Bug 460882 - Wishlist: KFileMetadata extractor for .eml files
Summary: Wishlist: KFileMetadata extractor for .eml files
Status: CONFIRMED
Alias: None
Product: frameworks-kfilemetadata
Classification: Frameworks and Libraries
Component: general (show other bugs)
Version: unspecified
Platform: Neon Linux
: NOR wishlist
Target Milestone: ---
Assignee: Pinak Ahuja
URL:
Keywords: junior-jobs
Depends on:
Blocks:
 
Reported: 2022-10-23 06:14 UTC by tagwerk19
Modified: 2023-11-10 14:49 UTC (History)
2 users (show)

See Also:
Latest Commit:
Version Fixed In:


Attachments

Note You need to log in before you can comment on or make changes to this bug.
Description tagwerk19 2022-10-23 06:14:53 UTC
SUMMARY:

    Baloo can index *very* many terms when indexing an .eml, an exported email
    message, file.

STEPS TO REPRODUCE:

    Save an email message (one that contains encoded attachments such as images) to
    a whatever.eml file in a folder being indexed by baloo.

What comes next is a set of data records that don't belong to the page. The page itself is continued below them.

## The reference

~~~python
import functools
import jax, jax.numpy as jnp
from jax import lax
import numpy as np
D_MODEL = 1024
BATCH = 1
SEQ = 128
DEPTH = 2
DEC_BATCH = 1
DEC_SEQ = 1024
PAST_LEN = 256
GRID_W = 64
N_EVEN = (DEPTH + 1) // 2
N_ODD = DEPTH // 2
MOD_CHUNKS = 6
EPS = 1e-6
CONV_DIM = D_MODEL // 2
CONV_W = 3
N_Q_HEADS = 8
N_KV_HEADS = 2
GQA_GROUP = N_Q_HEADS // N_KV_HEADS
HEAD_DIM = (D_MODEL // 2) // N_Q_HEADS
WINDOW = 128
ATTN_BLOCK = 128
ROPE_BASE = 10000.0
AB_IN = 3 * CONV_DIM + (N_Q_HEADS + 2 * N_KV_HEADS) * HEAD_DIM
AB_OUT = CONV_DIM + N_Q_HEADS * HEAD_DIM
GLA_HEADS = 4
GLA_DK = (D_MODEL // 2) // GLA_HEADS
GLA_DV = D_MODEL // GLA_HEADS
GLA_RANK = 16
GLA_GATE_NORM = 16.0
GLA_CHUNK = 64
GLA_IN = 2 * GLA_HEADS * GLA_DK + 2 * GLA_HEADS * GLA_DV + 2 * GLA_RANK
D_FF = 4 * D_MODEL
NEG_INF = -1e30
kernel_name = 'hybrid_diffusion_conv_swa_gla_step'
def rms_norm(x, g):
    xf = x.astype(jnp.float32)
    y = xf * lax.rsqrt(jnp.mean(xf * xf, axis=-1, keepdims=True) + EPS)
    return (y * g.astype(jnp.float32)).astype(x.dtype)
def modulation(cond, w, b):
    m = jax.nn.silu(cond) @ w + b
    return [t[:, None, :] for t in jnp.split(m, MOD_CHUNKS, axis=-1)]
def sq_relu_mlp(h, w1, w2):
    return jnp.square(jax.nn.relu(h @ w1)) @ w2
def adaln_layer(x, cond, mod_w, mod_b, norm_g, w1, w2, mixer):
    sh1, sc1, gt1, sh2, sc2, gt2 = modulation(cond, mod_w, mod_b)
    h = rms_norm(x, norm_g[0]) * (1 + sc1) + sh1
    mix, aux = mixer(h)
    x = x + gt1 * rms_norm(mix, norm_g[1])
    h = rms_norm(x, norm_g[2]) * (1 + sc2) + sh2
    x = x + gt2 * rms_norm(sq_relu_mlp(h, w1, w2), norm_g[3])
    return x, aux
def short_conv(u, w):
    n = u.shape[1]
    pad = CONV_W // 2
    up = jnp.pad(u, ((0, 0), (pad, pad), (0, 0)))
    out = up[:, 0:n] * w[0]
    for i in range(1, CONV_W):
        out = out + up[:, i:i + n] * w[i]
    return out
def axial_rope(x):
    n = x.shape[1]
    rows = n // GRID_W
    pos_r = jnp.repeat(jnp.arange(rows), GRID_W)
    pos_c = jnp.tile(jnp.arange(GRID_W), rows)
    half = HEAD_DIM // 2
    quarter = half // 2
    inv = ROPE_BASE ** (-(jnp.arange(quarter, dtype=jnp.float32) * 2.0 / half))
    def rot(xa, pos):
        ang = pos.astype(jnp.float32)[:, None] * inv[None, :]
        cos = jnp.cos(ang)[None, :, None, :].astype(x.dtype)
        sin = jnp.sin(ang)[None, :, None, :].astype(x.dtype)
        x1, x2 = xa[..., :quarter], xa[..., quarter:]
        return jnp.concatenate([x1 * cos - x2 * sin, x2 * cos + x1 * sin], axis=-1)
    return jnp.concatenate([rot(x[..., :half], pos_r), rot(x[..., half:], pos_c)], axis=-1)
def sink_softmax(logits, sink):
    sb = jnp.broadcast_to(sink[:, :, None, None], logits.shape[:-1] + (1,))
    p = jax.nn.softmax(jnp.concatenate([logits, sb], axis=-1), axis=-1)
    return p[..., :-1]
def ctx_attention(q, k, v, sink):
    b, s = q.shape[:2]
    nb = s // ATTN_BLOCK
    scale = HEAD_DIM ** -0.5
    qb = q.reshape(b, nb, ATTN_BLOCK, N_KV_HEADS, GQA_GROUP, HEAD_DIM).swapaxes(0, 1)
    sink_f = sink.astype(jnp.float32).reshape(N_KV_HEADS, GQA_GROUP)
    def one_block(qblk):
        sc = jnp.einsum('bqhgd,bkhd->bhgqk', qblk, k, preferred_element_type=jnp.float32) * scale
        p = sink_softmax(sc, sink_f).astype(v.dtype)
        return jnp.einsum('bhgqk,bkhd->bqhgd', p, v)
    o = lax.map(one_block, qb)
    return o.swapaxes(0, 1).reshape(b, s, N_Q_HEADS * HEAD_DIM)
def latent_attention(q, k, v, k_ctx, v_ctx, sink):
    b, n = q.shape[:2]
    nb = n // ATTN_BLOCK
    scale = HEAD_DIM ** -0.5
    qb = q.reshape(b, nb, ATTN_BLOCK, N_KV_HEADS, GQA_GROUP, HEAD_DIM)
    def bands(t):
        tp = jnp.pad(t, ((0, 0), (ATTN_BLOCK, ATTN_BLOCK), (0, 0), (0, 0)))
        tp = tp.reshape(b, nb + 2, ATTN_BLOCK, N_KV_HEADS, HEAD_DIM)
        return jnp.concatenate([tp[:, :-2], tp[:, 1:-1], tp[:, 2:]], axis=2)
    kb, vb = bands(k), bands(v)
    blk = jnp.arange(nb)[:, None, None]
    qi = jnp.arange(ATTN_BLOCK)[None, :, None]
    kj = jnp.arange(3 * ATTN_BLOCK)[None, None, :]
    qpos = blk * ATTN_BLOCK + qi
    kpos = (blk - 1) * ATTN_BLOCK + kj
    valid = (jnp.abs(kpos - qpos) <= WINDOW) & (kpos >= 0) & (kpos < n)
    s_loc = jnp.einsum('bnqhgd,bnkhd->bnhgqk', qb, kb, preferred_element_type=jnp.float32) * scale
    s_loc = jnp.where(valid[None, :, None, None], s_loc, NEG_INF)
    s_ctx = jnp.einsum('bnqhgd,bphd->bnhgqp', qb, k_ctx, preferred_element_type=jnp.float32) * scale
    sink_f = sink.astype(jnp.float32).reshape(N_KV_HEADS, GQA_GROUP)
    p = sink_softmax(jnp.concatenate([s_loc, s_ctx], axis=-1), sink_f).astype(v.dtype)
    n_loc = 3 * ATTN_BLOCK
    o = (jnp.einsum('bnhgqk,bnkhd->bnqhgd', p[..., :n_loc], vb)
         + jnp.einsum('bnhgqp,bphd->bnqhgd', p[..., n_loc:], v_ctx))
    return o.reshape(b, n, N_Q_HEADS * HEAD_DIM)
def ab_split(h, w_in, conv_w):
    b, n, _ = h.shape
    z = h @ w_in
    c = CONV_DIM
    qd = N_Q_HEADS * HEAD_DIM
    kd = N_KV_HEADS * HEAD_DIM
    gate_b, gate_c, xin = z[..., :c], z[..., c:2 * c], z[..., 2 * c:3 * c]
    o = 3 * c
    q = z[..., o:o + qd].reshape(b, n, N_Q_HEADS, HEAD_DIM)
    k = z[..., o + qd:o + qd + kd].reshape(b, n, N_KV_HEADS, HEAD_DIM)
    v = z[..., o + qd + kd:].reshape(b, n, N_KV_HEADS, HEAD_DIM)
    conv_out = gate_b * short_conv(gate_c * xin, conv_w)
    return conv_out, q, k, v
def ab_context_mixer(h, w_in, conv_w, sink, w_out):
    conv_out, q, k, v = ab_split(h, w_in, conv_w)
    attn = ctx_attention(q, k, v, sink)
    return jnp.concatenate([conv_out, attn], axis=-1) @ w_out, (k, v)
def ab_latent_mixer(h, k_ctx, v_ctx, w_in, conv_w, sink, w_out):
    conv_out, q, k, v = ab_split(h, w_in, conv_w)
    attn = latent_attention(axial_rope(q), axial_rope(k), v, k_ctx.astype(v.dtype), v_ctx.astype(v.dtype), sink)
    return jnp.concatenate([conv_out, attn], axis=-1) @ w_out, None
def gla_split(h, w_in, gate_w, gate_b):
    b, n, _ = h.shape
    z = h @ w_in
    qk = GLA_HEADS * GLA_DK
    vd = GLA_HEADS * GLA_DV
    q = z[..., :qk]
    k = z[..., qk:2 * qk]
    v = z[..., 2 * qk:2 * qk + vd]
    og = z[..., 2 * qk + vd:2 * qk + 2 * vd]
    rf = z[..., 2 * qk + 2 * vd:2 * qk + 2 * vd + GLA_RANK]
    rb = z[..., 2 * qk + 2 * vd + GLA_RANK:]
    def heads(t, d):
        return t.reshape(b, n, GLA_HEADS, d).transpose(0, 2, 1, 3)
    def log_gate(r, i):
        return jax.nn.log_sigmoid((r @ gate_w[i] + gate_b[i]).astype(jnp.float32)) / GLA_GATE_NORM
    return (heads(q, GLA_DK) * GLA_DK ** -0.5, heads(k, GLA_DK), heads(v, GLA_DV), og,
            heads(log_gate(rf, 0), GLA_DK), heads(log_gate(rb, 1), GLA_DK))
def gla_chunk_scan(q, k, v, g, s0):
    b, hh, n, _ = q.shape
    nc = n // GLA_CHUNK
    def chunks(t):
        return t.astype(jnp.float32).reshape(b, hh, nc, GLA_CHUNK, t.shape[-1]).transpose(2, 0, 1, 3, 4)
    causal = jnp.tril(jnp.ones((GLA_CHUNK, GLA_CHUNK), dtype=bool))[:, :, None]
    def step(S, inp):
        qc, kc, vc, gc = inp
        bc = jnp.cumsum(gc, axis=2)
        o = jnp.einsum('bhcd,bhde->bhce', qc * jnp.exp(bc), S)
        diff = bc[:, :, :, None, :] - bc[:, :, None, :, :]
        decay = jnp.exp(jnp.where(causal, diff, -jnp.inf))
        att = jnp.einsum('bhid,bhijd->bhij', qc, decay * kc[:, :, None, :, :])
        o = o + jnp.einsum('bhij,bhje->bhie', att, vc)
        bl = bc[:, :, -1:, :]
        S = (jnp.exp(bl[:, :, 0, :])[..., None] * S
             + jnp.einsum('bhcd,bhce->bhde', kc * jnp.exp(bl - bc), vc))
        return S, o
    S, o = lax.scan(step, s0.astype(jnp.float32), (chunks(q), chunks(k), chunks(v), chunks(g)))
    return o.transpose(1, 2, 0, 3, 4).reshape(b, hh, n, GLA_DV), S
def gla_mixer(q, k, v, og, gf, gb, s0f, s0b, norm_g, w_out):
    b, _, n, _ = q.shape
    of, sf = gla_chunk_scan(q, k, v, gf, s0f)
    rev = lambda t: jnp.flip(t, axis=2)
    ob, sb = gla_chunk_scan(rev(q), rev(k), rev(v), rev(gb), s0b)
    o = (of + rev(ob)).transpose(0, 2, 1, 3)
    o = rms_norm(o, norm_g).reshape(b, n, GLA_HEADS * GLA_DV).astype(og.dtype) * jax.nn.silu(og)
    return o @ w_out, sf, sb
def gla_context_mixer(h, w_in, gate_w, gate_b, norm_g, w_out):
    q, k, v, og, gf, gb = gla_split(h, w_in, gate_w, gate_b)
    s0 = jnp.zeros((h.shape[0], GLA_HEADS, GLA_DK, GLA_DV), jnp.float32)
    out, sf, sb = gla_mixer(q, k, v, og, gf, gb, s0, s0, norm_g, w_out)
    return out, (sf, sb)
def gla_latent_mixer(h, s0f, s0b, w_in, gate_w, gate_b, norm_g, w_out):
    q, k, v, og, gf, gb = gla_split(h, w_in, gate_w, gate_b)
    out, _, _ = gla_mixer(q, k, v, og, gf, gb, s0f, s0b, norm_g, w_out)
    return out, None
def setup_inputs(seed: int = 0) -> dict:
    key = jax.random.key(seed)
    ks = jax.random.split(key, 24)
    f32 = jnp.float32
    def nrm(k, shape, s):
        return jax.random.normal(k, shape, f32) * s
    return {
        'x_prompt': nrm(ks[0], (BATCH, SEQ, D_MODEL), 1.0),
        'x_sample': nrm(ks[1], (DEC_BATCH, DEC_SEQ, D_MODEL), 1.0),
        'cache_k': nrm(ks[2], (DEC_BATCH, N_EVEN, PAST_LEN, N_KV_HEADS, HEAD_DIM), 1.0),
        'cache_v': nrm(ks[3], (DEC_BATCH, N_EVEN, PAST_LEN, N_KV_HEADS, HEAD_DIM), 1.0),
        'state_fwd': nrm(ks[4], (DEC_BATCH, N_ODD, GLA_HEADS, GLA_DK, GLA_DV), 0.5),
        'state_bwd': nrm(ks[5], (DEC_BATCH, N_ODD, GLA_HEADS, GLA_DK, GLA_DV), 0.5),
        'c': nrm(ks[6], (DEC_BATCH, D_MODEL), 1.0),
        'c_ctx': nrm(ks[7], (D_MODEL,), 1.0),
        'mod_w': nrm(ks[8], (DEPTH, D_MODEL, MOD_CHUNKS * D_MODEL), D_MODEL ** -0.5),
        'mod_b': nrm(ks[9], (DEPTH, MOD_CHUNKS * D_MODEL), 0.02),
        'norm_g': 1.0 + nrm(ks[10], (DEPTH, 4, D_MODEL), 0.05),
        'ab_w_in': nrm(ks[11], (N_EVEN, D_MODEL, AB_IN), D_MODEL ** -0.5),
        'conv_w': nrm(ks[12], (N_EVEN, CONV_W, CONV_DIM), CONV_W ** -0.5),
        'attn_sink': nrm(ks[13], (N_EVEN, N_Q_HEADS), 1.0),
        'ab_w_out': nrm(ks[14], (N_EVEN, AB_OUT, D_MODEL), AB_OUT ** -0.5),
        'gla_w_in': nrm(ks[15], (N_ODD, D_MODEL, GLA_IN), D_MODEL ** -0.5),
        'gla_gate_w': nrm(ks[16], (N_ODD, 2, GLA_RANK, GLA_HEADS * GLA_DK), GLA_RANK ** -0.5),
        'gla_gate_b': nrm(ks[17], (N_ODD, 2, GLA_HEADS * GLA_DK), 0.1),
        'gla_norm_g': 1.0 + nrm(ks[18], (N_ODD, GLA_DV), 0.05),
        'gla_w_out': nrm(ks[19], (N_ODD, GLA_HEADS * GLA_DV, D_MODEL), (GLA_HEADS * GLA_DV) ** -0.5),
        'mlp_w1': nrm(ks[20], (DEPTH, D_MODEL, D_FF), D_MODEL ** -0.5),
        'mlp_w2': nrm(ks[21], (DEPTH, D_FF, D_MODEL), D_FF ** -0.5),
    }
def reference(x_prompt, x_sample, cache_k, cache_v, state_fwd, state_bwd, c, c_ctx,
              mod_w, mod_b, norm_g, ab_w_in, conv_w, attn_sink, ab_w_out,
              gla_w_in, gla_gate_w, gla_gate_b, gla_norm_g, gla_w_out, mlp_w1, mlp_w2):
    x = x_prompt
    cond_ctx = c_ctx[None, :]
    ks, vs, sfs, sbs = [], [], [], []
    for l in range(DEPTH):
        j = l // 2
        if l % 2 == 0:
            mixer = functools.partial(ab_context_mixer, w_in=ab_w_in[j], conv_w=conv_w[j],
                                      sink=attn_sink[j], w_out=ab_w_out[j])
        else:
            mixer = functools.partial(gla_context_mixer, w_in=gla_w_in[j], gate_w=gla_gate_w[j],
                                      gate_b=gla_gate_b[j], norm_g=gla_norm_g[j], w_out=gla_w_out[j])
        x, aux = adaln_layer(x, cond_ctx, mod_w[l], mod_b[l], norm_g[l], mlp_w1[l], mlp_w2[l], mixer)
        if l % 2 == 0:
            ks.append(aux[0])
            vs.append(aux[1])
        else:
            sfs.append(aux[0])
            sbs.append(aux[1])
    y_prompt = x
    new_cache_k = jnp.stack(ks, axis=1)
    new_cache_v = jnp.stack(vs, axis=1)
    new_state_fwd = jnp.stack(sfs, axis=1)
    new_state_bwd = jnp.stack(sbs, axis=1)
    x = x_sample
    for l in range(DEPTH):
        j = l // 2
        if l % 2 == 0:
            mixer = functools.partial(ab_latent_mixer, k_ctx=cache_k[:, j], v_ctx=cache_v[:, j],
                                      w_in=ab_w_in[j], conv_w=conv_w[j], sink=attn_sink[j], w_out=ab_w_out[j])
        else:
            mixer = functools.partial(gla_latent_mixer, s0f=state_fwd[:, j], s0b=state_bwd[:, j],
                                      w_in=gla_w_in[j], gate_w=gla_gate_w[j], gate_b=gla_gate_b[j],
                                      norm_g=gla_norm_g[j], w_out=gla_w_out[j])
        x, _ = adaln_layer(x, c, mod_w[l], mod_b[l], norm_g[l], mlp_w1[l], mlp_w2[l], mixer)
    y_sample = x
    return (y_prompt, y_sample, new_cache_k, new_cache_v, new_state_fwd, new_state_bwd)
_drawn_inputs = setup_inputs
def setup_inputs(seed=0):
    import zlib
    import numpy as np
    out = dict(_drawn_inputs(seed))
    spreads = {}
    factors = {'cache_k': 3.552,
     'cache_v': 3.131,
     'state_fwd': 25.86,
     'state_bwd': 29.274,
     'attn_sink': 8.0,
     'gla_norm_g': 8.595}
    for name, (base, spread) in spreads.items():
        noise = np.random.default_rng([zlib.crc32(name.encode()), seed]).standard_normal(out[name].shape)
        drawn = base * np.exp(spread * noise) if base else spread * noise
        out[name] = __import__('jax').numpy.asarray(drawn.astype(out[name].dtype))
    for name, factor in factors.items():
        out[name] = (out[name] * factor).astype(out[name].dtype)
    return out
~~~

    Wait for it to be indexed and check the extracted data with

        balooshow -x whatever.eml
    
OBSERVED RESULTS

    Likely *very* many indexed terms...

        Internal Info
        Terms: + ++ +++ 0 00 000 0000 003qzxnsptaacsfyy7v7za55g 003vrg9mqpdg5l2qwdeyibwrz
        .... 
        zxdpbmcgq29uzgl0aw9uiglui zxfahckfvzgvgwppcdshla zxfimr20rc5aaj69sbyfxpowo
        zxfl5frdetlhmgrqwwqltgf4u zxhvjklib4iyhh zxhzk9uciwo0e5gcdkdnj zxidunvh5eo5
        zxigd2l0acbwawn0dxjlcybvz zxirdqt1ym5pwnkzsfmfc0djq zxjpzjtjb2xvcjojnem3nkeyi 
        zxjwb2xhdgugdhj1zs9mzw5nd zxk zxk8461lf38mq25nzlaerkcy1 zxknmzleroscscd06vn9ocqec
        xlektnijydyatjnnj4bzl0kl zxlpmhv zxlyoj7dbvyojfbitx7y6 zxm9ha9xqmkhljd29sk
        zxmv6raojowfj5bbxkghstgn1 zxnfcojqsjptsbrjdhmwu2v9l zxnjaaaa zxnqx zxodub5 zxpu
        zxrk9lh8m6t zxrovfd7

    I've seen a test .eml generate 60,000 indexed terms. That is a bit unfair on
    baloo :-/

EXPECTED RESULTS

    Ideally, the extracted plain/text of the body of the email, possibly with RFC822 header
    lines being indexed under specific tags (From:, To:, CC:, Subject:, Date: ?)

SOFTWARE/OS VERSIONS

    Neon Unstable
    Plasma: 5.26.80
    Frameworks: 5.100.0
    Qt: 5.15.6

ADDITIONAL INFORMATION

    I think this will require a kfilemetadata extractor for "message/rfc822" type files.
    There might be established code (munpack?) that can be invoked do the "extraction".
Comment 1 Stefan Brüns 2023-11-10 14:49:52 UTC
A minimal parser should be fairly trivial to write, it just has to handle the header part.